Earlier this month, I wrote a “rant” in 2Â¢ Worth that garnered a good deal of response. The post, Teachers & Technology – a Rant!, came mostly from a blog article written here, by a Technology & Learning Blogger, but also from some of its comments and other posts that I had read that day. It was a bit of a stress releasing vent. It’s why I called it a rant. And it’s part of what’s difficult about blogging, that you(I) see each article as a continuation, just one point along a spectrum of our knowledge, attitudes, beliefs, aspirations, and emotional condition.
However, when people read your blog article, they are typically seeing only that one point, looking through that single break in the fence, and, therefore, reacting to only a small part of my story — and this is not necessarily a bad thing. When you teach history, it is usually one decade, or one influence, or one event at a time. If done right, then the result is a broad and useful perspective.
Yesterday, while scanning through my aggregator, I ran across two more references to that article. Chris Lehmann (Practical Theory) wrote Don’t Blame the Victim…, which I’d actually read before but hadn’t had time to respond. In that post, Chris Wrote:
There’s a lot of writing going on about how teachers don’t have the right to be technologically illiterate today, that they can’t, won’t shaltn’t… And, and I don’t mean to be picking on David or Karl, two voices I deeply, deeply respect, there seems to be a sense that, if it weren’t for those darned teachers who won’t learn, we’d have the schools we need.
That little blurb is highly misrepresentative of Chris’ entire article, so I strongly recommend that you link over and read the whole thing. After reading it, I commented with…
Thanks for this post. It is, perhaps, the best thing about blogging, that the greatest value comes out of the conversation, the sharing and growing of perspective. ..that a simple rant can expand into a much larger, more accurate, and useful examination of a topic.
In my state, we are facing a potentially catastrophic shortage of teachers. The are leaving the profession faster than we can replace them, and I do not believe that it is (just) the pay. It’s that teachers pursue this job because they have a healthy notion of what it is to succeed with students. They know, because they’ve experienced those moments as students, when a teacher succeeded in helping them to grow, to be more than they were before.
But then they enter an institution that seems set up for failure. Barriers at almost every point prevent that success — barriers of policy, barriers of expectations, barriers of time, support, resources, and barriers of shear political cowardice.
I happen to think that there is only a very thin line between a mediocre teacher and a great teacher, but it takes some pretty large steps from the entire institution to cross that line.
Jamie, a school librarian in Houston, wrote an entry in Books and Bytes, a piece called Teachers as Learners. Again, I highly recommend that you click over and read the entire post. But the small part of it that I am responding to reads…

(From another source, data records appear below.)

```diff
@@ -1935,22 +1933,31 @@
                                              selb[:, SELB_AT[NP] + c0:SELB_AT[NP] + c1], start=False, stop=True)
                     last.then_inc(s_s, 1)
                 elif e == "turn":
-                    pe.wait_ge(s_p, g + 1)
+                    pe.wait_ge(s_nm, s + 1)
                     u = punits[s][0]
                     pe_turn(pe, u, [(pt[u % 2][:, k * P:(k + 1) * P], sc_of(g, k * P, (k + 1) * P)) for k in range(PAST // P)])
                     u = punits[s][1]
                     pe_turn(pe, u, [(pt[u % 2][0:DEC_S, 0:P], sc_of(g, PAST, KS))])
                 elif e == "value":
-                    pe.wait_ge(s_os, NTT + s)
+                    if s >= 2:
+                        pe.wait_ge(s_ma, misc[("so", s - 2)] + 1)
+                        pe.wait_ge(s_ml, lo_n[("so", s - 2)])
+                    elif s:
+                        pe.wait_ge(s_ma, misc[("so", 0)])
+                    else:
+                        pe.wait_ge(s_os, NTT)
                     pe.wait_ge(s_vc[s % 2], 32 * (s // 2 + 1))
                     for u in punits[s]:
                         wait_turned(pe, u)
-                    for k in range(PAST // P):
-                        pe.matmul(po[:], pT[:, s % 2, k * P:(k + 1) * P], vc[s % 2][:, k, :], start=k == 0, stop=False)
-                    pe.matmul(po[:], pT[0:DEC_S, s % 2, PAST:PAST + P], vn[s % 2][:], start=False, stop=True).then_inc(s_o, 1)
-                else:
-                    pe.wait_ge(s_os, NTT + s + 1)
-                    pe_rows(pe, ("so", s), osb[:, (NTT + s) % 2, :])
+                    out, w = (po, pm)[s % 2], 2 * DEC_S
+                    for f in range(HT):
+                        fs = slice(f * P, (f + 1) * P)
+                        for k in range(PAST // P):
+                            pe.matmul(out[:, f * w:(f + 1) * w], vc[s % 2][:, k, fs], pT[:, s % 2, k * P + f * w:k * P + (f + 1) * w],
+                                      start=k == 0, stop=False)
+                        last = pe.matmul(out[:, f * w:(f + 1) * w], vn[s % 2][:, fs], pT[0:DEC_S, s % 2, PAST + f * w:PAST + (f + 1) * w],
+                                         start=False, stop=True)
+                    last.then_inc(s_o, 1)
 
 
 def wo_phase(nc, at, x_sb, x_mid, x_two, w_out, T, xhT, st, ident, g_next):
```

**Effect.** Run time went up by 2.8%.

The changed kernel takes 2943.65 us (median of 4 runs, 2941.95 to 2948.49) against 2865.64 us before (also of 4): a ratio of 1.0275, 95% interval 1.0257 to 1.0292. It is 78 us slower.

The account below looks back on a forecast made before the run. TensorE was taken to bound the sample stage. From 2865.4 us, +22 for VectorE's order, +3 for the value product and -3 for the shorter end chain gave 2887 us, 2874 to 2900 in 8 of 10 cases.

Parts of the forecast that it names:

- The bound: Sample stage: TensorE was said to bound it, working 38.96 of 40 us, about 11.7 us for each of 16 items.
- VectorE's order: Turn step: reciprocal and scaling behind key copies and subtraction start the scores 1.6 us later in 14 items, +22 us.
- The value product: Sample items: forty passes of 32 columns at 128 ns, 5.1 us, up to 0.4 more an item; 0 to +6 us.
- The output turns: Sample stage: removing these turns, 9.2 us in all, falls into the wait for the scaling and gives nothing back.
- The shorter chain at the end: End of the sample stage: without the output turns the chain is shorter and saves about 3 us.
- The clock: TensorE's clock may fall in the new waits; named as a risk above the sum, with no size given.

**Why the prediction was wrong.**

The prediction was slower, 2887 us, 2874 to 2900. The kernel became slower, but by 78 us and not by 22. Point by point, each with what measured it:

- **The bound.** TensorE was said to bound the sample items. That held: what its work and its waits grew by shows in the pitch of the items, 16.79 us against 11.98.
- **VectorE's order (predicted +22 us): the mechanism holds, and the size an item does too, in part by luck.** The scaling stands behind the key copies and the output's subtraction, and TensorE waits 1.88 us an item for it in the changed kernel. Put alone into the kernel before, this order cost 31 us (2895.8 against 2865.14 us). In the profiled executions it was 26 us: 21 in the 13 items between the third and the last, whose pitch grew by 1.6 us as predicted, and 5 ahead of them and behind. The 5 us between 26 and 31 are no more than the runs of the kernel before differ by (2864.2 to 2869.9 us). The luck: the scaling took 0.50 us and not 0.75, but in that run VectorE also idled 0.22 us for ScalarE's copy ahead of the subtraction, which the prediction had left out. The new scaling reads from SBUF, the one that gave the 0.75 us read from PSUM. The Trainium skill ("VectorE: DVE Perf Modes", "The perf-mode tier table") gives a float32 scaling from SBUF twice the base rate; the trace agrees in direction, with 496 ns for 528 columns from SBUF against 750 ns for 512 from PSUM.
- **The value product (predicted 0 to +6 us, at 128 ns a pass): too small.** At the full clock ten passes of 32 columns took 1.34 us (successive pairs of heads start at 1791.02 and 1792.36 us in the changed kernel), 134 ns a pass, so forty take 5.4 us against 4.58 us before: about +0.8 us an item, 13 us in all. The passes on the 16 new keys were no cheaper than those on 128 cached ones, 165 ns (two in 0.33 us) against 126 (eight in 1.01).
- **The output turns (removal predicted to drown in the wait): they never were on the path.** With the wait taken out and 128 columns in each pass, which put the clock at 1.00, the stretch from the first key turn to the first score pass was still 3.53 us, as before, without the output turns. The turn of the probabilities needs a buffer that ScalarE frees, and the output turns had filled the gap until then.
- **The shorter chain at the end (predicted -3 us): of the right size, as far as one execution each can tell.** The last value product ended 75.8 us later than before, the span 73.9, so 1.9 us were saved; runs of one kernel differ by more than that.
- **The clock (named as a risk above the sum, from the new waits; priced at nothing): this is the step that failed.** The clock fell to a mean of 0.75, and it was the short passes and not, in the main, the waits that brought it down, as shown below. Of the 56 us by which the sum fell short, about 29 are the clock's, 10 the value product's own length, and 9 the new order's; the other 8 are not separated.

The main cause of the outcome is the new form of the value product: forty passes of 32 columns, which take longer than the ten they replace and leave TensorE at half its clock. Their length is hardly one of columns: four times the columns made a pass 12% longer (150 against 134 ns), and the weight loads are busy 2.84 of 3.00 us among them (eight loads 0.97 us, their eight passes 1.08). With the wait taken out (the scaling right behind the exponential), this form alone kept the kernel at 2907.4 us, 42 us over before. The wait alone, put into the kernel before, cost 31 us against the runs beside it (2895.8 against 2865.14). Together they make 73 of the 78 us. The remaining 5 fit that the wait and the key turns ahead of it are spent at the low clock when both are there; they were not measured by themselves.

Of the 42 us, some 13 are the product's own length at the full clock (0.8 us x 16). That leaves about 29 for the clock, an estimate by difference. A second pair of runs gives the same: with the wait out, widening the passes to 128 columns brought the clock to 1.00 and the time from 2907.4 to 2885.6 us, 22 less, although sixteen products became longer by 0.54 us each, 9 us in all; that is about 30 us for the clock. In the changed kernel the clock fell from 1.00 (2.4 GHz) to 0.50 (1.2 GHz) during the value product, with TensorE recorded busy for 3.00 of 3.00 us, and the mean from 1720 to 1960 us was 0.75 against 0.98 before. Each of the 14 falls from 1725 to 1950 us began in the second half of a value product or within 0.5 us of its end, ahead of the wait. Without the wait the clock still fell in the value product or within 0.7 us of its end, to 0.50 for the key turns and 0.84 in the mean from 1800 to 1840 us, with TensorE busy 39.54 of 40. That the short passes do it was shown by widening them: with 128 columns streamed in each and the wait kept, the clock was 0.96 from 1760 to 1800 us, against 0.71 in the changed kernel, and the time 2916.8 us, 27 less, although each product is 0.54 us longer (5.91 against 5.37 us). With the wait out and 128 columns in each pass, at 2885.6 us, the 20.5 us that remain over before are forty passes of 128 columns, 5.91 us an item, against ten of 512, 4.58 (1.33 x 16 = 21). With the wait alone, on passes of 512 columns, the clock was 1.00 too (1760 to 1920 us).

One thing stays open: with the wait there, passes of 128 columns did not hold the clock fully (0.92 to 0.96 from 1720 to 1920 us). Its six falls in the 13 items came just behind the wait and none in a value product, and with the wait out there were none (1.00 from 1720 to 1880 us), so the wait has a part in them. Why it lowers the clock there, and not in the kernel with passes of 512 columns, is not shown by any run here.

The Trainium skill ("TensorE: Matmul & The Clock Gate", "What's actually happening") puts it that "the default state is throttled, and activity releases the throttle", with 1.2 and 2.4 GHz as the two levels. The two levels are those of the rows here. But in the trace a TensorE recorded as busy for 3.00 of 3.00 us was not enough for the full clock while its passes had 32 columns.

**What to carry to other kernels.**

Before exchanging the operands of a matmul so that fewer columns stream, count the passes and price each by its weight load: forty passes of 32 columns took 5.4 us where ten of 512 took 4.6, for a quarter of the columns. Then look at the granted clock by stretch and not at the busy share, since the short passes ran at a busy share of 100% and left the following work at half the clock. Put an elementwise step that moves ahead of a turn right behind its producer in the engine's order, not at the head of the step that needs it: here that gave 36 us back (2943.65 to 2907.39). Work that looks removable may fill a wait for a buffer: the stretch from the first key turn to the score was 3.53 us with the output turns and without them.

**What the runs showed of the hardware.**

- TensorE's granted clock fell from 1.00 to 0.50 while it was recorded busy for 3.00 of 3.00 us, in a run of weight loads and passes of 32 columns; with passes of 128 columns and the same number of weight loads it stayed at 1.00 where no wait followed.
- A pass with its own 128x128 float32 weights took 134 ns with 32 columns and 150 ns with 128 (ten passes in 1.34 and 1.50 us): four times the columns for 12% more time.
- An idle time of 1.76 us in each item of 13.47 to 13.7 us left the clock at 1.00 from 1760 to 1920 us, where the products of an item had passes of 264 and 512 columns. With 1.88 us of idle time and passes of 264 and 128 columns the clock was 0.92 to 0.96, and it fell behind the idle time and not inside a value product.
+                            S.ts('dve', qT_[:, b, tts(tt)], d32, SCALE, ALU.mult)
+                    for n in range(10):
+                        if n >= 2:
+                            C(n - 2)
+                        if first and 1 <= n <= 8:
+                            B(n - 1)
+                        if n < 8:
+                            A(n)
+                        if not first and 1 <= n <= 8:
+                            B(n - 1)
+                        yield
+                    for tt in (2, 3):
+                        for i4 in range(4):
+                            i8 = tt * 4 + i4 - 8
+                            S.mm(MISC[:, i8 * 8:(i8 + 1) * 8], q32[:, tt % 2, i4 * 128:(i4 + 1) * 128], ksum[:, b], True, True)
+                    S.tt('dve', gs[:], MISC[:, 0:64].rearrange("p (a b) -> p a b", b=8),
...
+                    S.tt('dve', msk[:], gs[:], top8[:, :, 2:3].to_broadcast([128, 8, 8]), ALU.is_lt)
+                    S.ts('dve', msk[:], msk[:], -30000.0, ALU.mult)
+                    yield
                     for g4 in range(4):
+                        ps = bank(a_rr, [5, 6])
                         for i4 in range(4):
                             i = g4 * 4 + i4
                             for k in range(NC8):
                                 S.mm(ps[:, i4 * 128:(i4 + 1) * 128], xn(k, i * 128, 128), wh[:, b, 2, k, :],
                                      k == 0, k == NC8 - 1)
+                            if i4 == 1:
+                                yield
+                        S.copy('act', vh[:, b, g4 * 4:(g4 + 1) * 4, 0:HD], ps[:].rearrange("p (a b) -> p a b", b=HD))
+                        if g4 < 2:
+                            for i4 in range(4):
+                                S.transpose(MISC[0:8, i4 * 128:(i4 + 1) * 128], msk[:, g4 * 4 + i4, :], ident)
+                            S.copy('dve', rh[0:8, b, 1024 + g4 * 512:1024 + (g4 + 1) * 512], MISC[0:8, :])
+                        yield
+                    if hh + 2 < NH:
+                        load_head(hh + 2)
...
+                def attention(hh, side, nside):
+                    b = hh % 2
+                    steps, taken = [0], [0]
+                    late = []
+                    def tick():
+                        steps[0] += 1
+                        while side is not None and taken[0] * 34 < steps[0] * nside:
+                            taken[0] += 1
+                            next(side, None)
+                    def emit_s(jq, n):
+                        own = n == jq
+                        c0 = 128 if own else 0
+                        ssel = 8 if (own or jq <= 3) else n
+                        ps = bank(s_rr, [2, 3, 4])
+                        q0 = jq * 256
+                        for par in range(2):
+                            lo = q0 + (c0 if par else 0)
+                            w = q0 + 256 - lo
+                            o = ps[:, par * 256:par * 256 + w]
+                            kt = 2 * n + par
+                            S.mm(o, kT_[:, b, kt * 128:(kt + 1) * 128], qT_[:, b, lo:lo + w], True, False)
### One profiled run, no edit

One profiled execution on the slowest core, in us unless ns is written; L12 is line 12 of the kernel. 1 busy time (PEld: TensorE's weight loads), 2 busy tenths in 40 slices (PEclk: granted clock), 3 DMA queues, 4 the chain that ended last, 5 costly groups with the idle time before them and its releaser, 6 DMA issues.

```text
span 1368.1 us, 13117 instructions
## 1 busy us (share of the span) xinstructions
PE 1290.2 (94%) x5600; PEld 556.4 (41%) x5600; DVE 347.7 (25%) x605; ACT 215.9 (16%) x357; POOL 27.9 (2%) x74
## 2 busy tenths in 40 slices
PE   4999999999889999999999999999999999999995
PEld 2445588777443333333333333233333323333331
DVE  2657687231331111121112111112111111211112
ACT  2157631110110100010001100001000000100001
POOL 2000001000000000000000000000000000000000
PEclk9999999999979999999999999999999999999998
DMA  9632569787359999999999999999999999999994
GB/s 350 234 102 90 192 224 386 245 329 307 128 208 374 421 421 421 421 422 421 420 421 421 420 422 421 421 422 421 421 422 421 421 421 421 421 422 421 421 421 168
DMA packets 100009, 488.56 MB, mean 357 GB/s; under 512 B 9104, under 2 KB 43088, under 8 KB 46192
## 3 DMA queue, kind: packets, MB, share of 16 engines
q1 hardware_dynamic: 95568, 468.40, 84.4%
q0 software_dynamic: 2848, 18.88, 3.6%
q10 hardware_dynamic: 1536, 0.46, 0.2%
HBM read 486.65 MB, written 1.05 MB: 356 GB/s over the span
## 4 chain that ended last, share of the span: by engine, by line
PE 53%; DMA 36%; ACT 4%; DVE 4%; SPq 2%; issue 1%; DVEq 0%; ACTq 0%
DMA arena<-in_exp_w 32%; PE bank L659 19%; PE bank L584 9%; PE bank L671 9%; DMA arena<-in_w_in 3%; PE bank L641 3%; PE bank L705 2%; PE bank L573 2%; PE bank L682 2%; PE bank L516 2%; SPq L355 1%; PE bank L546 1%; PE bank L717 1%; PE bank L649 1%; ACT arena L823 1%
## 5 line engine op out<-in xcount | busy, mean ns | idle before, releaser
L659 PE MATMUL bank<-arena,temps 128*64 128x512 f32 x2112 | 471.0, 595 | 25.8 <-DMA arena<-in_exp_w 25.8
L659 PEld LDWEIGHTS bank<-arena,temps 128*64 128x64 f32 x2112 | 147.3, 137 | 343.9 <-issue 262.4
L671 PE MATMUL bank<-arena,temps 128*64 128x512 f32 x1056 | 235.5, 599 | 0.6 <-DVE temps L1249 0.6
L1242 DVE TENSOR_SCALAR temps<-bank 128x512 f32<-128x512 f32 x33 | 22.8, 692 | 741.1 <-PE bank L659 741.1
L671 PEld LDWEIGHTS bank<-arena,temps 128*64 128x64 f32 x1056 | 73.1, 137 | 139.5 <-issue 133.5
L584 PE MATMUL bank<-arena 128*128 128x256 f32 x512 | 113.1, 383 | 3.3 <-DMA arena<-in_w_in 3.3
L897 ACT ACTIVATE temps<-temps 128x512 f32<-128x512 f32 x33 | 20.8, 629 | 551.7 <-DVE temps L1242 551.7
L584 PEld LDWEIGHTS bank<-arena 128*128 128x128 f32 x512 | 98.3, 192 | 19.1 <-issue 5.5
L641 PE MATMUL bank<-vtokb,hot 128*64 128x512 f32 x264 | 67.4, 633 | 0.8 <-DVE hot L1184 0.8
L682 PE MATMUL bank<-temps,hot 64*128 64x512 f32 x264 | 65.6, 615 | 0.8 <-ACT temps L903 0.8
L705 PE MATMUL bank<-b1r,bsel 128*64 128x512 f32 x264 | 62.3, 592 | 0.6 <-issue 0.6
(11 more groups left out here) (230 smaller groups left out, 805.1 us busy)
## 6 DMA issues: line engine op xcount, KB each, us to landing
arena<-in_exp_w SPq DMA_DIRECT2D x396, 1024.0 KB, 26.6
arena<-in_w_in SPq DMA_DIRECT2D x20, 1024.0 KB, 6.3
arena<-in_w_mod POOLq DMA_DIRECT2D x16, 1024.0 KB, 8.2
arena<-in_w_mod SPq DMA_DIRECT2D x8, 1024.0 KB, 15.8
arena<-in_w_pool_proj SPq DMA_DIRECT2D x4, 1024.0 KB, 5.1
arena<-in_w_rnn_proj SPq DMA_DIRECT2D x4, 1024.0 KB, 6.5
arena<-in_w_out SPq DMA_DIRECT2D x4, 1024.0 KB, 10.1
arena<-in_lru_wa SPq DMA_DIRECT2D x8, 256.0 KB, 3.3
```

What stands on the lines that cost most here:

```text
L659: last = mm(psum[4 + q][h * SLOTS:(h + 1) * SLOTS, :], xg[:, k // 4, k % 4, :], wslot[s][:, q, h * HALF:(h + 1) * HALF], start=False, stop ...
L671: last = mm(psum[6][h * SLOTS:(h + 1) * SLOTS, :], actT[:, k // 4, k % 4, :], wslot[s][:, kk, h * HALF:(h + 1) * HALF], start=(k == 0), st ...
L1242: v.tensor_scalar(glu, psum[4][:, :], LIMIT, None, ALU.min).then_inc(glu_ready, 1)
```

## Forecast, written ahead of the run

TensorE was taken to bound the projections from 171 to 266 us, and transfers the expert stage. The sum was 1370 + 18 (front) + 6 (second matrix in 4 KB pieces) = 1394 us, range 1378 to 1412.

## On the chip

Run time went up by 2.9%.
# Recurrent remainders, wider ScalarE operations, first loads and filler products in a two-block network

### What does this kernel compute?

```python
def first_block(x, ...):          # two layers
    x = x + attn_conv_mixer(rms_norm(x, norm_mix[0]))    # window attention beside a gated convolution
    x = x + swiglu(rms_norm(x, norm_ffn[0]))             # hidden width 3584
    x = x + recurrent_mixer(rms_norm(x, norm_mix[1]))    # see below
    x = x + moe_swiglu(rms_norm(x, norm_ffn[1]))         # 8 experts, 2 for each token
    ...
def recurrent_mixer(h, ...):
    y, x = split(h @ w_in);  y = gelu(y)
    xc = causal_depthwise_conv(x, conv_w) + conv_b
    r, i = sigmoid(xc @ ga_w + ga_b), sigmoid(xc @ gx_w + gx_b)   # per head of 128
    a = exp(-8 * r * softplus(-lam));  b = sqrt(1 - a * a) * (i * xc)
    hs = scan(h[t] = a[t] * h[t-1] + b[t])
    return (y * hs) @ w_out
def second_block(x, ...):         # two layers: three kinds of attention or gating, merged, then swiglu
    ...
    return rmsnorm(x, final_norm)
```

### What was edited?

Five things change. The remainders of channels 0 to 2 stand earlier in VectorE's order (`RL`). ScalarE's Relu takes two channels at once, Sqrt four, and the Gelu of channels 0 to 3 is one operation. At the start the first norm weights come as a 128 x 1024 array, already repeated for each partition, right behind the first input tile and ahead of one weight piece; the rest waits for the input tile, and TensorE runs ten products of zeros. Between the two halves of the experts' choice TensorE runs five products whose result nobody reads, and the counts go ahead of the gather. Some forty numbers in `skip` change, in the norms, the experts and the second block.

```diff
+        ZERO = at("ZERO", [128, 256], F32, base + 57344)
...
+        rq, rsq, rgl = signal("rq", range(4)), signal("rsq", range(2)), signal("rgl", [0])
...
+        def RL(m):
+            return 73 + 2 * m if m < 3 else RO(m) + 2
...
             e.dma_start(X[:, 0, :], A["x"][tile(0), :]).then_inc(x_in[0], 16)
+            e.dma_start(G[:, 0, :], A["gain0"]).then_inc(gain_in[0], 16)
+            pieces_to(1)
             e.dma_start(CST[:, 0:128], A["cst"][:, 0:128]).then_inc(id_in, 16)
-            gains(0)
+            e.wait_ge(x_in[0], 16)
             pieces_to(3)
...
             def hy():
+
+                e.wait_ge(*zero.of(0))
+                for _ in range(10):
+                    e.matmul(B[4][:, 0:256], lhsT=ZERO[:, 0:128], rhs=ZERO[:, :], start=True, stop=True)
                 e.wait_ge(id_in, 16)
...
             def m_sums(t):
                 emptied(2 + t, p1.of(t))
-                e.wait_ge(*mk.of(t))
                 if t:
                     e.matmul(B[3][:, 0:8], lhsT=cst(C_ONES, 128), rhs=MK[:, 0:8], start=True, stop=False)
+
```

More than a few times, teachers have stated to me that professional development & technology training should be on school time, not personal time. The overriding perception is that “in the “real” (business) world, people are paid to be trained, but the poor teachers have to do it all on their own time. By and large this is not true, from my observation of friends and family members not in education!
Thanks for this post, Jamie, and for linking to my blog. I think that you make a valid and useful point, that other professionals do engage in professional development on their own time, and they often take work home with them, etc.
But I would also side with your teachers in that one of the problems with teaching, and one of the barriers to education reform, is the notion that what teachers do is teach. That the job is to work with students to help them learn — and that is all.
We both know that there is so much more to being an educator than teaching — especially in a time of rapid change and a dramatically shifting information landscape. It requires research, collaboration, material and strategy development, professional development, information management, planning, teacher field trips, and professional reflection.
I think that we need to figure out a way to re-image teaching, for the community. We need to project it as a dynamic profession that is more than just teaching the same old thing. It’s about crafting learning experiences for students that introduce them to the world that they will inherit.
This is obviously a complex issue, as education should be. Its more than can be expressed in a single blog. The job is not simple — not any more. The world that we are preparing our children for is complex, dynamic, and it may never be the same again. But it is also intensely exciting — a fact that I only discovered after graduating from school. ..and learning about that world, should be just as exciting as that world really is.